Nancy seemed remarkably calm for someone who had been hired to transition 300 partners and staff onto a new computer system, a prospect which most of those people regarded with fear and loathing. She had no experience as a computer training manager, but then almost no one did. I had held the title, but hadn’t developed a training program on the scale― let alone in the disturbed hive of financial analysts―that faced Nancy now. I was nervous.
The training plan I had finished with some pride the night before looked absurdly elaborate and optimistic when I presented it to Nancy. She asked few questions during our walk-through. “This will be very helpful,” she said, putting my fifteen pages in a folder at the top of a stack of papers. She referred to it briefly in our next meeting, but we didn’t discuss it again.

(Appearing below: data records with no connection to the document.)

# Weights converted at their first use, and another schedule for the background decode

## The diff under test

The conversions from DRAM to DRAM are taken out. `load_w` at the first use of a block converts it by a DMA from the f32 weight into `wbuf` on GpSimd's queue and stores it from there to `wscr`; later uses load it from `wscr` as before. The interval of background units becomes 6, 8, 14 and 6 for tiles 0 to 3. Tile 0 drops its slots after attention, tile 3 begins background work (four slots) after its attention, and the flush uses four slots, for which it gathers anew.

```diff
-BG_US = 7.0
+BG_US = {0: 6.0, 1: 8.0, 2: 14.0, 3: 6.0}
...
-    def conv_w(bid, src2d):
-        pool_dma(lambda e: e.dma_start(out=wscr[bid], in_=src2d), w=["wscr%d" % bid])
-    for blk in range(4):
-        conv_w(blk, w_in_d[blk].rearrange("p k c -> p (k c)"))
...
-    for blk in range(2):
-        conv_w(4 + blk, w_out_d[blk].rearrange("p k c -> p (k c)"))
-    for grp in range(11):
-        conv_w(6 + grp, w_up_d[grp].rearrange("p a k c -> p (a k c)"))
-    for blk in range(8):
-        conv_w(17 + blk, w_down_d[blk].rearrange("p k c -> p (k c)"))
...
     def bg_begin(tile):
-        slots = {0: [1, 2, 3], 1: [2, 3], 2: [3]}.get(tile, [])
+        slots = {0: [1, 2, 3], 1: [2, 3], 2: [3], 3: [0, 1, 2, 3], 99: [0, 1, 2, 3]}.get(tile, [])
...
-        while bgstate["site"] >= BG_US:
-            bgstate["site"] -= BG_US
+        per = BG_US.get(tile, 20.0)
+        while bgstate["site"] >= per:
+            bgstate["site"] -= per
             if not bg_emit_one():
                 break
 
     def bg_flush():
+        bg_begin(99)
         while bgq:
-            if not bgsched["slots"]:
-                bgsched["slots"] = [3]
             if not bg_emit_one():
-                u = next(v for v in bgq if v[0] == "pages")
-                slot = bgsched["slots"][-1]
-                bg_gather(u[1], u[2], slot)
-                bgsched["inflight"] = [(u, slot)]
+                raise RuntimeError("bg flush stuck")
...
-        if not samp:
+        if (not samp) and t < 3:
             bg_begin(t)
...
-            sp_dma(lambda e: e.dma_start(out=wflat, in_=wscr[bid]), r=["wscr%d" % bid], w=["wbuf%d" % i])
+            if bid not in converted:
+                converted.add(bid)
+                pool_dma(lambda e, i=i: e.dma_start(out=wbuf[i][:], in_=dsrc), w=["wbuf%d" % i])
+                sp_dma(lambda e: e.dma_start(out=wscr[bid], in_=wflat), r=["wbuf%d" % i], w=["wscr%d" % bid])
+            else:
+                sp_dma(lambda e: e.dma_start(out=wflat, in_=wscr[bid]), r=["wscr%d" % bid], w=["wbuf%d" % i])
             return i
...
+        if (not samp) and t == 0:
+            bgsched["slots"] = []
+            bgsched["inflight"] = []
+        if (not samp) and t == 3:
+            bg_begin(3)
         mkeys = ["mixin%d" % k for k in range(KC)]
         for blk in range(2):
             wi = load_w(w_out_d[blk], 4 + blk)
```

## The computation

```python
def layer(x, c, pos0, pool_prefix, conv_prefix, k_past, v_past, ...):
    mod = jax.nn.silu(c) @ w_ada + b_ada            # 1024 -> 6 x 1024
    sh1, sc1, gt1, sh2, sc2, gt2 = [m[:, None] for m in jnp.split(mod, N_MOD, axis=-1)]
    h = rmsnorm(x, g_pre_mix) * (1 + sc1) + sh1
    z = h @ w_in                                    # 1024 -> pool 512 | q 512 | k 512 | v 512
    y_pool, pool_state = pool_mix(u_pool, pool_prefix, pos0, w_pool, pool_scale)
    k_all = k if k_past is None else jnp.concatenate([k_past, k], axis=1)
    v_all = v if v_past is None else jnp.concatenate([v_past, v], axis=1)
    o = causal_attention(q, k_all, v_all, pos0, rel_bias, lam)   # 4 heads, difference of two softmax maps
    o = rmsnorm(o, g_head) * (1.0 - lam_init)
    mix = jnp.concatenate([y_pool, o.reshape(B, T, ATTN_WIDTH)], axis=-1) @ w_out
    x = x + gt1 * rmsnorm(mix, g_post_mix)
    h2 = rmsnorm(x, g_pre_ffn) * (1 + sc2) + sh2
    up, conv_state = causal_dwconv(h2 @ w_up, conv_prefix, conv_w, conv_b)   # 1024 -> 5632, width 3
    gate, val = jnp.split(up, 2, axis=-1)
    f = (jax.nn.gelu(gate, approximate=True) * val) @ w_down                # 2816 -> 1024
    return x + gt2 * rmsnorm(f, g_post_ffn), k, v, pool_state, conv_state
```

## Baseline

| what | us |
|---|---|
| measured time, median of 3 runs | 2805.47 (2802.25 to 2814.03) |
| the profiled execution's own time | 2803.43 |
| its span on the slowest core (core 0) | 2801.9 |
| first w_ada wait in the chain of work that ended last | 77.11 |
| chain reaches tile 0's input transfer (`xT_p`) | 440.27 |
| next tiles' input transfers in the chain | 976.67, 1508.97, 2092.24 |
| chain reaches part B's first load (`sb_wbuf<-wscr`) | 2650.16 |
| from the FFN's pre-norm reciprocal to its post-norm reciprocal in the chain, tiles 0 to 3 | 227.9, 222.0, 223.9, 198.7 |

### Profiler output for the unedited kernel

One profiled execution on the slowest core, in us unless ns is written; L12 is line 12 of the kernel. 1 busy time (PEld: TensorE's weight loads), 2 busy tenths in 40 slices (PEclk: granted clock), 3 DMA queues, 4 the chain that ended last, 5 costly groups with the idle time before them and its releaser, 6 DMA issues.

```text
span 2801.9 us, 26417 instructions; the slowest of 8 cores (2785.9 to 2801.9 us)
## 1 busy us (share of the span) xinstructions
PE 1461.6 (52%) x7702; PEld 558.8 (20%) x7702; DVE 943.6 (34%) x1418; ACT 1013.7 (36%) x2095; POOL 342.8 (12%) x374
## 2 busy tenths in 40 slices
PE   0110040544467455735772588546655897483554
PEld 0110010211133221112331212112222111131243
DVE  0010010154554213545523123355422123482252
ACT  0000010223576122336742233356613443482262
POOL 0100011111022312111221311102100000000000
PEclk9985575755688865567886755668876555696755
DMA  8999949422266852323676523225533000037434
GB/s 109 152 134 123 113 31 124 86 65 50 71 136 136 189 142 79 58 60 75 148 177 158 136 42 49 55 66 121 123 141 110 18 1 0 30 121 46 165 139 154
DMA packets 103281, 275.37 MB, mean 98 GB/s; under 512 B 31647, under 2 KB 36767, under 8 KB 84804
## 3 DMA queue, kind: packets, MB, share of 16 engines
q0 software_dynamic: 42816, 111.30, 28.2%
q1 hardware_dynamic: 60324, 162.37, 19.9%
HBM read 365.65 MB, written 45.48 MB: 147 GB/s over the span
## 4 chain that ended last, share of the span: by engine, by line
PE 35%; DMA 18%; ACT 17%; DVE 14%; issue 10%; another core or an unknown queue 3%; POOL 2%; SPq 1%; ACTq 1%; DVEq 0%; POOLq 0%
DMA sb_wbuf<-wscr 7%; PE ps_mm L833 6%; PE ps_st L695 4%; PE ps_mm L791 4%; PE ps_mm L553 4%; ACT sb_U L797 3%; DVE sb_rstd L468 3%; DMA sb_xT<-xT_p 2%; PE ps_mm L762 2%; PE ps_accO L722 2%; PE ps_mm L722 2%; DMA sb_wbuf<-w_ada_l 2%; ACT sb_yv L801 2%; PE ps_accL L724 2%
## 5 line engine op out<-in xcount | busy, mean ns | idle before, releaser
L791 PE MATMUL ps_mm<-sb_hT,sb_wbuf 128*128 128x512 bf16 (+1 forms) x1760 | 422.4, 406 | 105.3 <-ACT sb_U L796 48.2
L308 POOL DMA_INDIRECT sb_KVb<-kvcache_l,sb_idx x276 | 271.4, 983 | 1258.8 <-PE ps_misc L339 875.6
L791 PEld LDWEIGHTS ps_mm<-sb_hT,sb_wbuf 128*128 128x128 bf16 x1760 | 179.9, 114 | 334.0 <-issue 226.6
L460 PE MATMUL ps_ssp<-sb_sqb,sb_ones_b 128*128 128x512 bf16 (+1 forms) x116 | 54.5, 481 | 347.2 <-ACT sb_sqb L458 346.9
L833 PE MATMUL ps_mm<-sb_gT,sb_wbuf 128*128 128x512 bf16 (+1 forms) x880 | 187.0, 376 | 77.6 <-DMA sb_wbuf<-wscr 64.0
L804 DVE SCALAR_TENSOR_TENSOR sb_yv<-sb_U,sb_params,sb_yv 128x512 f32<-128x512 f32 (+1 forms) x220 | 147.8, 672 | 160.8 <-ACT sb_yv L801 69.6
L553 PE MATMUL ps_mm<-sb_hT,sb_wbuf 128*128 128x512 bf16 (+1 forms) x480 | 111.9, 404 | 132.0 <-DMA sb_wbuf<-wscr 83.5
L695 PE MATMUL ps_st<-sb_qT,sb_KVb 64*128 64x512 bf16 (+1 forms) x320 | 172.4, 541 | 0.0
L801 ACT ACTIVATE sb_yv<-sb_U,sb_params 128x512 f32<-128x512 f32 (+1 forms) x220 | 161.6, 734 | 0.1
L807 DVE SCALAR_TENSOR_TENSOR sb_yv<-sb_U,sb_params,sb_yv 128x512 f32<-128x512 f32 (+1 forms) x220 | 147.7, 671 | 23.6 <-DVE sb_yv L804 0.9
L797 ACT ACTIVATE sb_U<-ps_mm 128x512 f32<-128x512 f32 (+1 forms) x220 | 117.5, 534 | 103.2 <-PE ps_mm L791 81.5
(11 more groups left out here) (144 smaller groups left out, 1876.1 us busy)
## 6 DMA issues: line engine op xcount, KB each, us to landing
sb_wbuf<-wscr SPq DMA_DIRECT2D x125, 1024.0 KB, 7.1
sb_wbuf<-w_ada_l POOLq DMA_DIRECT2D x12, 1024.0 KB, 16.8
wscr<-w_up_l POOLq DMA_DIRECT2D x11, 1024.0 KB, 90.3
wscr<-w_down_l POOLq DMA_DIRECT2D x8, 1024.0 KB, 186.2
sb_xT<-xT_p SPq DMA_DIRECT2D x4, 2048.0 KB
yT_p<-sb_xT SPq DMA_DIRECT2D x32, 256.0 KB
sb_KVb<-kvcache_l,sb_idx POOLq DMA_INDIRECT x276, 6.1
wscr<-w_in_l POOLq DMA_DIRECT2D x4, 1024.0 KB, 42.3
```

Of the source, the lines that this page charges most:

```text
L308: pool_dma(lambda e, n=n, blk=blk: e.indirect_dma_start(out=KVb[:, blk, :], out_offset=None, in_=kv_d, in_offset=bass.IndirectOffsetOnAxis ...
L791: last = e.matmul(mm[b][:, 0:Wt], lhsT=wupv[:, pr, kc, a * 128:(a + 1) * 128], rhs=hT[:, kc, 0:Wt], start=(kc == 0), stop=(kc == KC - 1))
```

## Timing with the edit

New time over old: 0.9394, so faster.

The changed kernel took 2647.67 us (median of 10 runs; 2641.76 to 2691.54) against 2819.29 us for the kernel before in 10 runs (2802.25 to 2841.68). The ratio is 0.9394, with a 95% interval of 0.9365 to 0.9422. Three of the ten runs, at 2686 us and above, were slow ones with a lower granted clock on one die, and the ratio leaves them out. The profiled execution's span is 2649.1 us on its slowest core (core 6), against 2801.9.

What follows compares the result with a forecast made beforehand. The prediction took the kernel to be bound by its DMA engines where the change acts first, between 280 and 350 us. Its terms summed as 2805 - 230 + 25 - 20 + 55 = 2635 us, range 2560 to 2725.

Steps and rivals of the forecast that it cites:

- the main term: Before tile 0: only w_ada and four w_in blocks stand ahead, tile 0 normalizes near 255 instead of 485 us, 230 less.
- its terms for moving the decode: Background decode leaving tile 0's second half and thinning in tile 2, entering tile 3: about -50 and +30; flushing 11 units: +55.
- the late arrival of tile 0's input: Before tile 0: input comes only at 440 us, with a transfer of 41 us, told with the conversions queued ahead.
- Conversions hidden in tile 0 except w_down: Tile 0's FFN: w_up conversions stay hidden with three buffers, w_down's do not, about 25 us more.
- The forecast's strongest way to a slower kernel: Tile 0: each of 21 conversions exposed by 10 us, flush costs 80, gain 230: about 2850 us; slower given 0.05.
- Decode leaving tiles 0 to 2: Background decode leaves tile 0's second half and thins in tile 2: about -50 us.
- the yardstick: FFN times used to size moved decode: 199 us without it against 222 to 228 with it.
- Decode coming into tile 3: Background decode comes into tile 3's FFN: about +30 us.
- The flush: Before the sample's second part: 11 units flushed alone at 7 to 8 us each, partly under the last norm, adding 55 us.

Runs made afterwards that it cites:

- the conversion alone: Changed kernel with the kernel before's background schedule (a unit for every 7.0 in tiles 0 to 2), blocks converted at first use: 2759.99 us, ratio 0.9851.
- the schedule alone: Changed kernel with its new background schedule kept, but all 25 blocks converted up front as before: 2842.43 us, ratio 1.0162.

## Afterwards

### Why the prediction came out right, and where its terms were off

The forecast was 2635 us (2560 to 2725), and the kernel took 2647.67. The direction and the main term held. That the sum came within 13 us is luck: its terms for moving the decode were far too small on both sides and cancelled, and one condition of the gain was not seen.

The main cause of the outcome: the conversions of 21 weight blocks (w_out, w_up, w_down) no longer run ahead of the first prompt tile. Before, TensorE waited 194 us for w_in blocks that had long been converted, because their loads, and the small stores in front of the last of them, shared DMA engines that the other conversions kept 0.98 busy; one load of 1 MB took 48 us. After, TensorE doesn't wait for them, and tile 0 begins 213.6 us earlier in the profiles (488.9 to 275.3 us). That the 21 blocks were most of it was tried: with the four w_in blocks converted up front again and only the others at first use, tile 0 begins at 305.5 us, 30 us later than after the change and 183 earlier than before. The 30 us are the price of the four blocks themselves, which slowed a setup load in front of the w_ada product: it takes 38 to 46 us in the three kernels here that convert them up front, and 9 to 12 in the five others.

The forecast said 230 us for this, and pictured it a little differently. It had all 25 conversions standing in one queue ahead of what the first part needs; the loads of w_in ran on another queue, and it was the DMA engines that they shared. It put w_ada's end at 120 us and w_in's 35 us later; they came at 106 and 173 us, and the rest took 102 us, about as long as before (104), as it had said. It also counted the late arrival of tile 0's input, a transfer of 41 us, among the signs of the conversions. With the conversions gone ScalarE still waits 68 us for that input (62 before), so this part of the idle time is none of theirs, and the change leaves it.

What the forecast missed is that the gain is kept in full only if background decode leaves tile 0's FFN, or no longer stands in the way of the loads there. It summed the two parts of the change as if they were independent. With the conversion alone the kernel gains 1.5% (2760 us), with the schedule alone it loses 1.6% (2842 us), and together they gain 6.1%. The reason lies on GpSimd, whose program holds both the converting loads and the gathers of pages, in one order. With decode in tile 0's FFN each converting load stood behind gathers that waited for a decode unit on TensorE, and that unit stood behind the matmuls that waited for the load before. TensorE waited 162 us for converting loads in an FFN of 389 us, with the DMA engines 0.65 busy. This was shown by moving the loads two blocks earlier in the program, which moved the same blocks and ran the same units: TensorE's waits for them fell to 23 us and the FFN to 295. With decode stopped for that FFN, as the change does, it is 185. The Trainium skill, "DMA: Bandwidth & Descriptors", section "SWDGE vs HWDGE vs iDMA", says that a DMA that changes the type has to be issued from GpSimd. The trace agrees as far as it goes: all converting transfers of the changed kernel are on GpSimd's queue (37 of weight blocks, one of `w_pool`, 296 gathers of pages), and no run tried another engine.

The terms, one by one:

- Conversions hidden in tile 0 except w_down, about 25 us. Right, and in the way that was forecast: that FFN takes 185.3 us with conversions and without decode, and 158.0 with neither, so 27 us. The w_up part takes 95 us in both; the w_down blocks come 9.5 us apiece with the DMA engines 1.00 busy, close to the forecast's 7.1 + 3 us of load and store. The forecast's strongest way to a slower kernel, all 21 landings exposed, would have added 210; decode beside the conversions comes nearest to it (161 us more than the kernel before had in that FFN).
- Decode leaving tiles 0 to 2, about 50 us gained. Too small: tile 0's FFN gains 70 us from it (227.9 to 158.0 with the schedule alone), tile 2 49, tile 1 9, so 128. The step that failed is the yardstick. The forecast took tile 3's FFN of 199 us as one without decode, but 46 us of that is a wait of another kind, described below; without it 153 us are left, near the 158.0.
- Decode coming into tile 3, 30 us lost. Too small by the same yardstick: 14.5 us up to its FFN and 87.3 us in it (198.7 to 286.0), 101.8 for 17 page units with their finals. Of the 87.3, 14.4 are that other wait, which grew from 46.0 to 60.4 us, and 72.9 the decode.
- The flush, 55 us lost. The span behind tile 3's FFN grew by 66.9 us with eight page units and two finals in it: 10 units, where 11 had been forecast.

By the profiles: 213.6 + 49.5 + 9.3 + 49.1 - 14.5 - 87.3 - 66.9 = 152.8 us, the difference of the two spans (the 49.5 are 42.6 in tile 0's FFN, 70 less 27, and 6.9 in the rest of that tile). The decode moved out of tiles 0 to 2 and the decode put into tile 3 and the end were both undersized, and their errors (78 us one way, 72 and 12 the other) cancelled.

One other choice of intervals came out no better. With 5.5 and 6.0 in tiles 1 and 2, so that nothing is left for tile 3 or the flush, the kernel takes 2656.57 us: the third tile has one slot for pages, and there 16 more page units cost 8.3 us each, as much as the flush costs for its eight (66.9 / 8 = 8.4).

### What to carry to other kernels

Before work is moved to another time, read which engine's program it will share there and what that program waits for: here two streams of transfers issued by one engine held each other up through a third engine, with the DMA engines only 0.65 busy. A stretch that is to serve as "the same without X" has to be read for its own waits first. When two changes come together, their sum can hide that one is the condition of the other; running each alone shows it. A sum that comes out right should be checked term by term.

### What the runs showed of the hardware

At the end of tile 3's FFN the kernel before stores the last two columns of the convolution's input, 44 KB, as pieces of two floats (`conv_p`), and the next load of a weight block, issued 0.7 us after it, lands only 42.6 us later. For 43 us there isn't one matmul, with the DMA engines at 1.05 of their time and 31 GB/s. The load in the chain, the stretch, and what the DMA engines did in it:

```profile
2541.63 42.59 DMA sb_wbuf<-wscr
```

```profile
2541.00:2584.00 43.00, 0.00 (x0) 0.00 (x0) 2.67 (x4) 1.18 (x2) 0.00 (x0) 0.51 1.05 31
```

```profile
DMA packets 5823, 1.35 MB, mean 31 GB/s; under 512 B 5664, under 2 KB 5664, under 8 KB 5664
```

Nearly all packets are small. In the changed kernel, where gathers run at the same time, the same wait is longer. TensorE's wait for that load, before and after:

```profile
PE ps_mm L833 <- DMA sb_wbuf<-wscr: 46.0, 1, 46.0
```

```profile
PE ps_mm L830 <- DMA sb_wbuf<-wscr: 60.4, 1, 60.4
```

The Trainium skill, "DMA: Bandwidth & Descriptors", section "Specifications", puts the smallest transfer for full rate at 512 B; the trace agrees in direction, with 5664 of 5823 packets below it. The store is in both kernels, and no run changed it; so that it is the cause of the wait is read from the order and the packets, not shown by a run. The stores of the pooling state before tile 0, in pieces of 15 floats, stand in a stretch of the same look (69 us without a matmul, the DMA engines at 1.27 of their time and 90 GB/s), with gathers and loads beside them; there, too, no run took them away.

Nancy was a doer. What she seemed to need most from me was approval of what she was doing. “I’m having those new overhead computer projectors installed in the classrooms,” I remember her saying over her shoulder as she erased a whiteboard. “Do you think that’s a good idea?”Yes, it was.
As far as I could tell, Nancy’s staff liked working for her. The computer rooms, atmospherically controlled to keep the machines from overheating, reminded me of a pleasant aquarium where fish nosed about busily and buoyantly. Nancy would pass through, often unnoticed, sometimes drawing a question or two in her wake. One day, I watched her with a new trainer. “Marlene told me you helped her finally understand macros,” she told the young woman. Then, turning to me, “Marlene is the managing partner’s secretary. She has been one of our biggest challenges.” The trainer beamed and darted off to get ready for her next class.
As her later promotion showed, Nancy’s employers were also pleased with her.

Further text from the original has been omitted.